Since Mapry does not depend on the source of the JSONable data, you can already use faster JSON-parsing libraries (e.g., fastjson (Go) or orjson (Python)). However, in C++ setting where no standard JSONable structure exists, we could introduce an additional code generator based on faster JSON-parsing libraries such as rapidjson.
Fast de/serialization of character streams. Instead of operating on JSONable structures which are wasteful of memory and computational resources, we could generate de/serialization code that operates on streams of characters. Since schema is known, we could exploit that knowledge to make code work in one pass, be frugal in memory (e.g., consume only as much memory as is necessary to hold the object graph) and be extremely fast (since the data types are known in advance).
Additionally, when the language is slow (e.g., Python), the code can be made even faster by generating it in the most efficient language (e.g., C) together with a wrapper in the original language.
For an example of such an approach based on schema knowledge, see easyjson (Go).

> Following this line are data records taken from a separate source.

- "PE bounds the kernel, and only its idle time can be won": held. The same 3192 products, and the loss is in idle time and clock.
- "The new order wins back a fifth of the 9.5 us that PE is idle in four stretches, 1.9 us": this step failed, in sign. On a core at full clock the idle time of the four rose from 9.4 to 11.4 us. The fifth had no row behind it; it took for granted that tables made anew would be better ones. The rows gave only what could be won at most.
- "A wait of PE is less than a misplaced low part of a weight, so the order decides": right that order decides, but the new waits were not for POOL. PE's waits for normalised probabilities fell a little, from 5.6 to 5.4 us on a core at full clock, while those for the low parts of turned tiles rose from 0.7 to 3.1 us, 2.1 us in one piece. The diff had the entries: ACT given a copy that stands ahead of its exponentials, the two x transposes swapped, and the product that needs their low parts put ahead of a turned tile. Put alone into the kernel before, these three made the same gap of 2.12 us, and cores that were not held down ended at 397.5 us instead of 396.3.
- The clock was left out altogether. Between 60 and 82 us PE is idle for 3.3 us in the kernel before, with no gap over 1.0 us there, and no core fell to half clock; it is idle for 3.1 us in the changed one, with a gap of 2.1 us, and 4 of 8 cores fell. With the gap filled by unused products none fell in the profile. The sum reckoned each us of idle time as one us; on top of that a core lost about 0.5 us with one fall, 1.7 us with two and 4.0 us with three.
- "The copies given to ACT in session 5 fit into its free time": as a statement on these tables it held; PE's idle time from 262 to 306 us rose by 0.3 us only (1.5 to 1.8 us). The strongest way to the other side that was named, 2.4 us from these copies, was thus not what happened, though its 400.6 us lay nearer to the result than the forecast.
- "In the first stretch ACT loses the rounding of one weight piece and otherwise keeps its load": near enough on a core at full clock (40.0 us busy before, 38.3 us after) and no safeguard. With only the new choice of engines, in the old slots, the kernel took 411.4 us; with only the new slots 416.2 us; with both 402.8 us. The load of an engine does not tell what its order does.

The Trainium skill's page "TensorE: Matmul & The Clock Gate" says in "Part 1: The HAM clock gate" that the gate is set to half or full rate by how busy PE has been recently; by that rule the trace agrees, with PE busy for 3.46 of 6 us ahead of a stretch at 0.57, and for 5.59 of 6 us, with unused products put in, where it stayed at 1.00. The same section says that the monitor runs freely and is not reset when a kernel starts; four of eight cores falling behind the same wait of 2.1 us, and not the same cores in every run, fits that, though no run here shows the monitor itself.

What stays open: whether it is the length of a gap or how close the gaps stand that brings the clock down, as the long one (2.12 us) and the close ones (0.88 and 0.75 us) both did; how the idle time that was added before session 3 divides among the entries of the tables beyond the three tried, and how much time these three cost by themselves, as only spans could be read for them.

Improve readability of generated code. While we find the generated code readable, the readability lies in the eye of the beholder. Please let us know which spots were hard for you to parse and how we could improve them.
Runtime checks at serialization. We designed Mapry to perform runtime validation checks only at deserialization since we envisioned its main input to be generated by humans. However, if you construct an object graph programmatically, you need to serialize it and then deserialize it in order to validate the contracts. While this works in cases with small data, it would be computationally wasteful on large object graphs.
We are thinking about introducing validation at serialization as well (triggered by a dedicated flag argument). Please let us know if you miss this functionality and what would you like to have covered.
Contributing¶
We are very grateful for and welcome contributions: be it opening of the issues, discussing future features or submitting pull requests.
To submit a pull request:
Check out the repository.
In the repository root, create the virtual environment:
python3 -m venv venv3
Activate the virtual environment:
source venv3/bin/activate
Install the development dependencies:
pip3 install -e .[dev]
Implement your changes.
Run precommit.py to execute pre-commit checks locally.
Live tests¶
We also provide live tests that generate, compile and run the de/serialization code on a series of tests cases. These live tests depend on build tools of the respective languages (e.g., gcc and CMake for C++ and go compiler for Go, respectively).
You need to install manually the build tools. Afterwards, create a separate
virtual environment for the respective language and install Python dependencies
for the respective language (e.g., Conan in case of C++) given as test*
requirements in
setup.py.
The workflow for C++ looks as follows:
# Create a separate virtual environment
python3 -m venv venv-cpp
# Activate it
. venv-cpp/bin/activate
# Install the dependencies of C++ live tests
pip3 install -e .[testcpp]
# Run the live tests
./tests/cpp/live_test_generate_jsoncpp.py
For Go:
python3 -m venv venv-go
. venv-go/bin/activate
pip3 install -e .[testgo]
./tests/go/live_test_generate_jsonable.py
For Python:
python3 -m venv venv-py
. venv-py/bin/activate
pip3 install -e .[testpy]./p
./tests/py/live_test_generate_jsonable.py
Versioning¶
We follow Semantic Versioning. We extended the standard semantic versioning with an additional format version. The version W.X.Y.Z indicates:
W is the format version (data representation is backward-incompatible),
X is the major version (library interface is backward-incompatible),
Y is the minor version (library interface is extended, but backward-compatible), and
Z is the patch version (backward-compatible bug fix).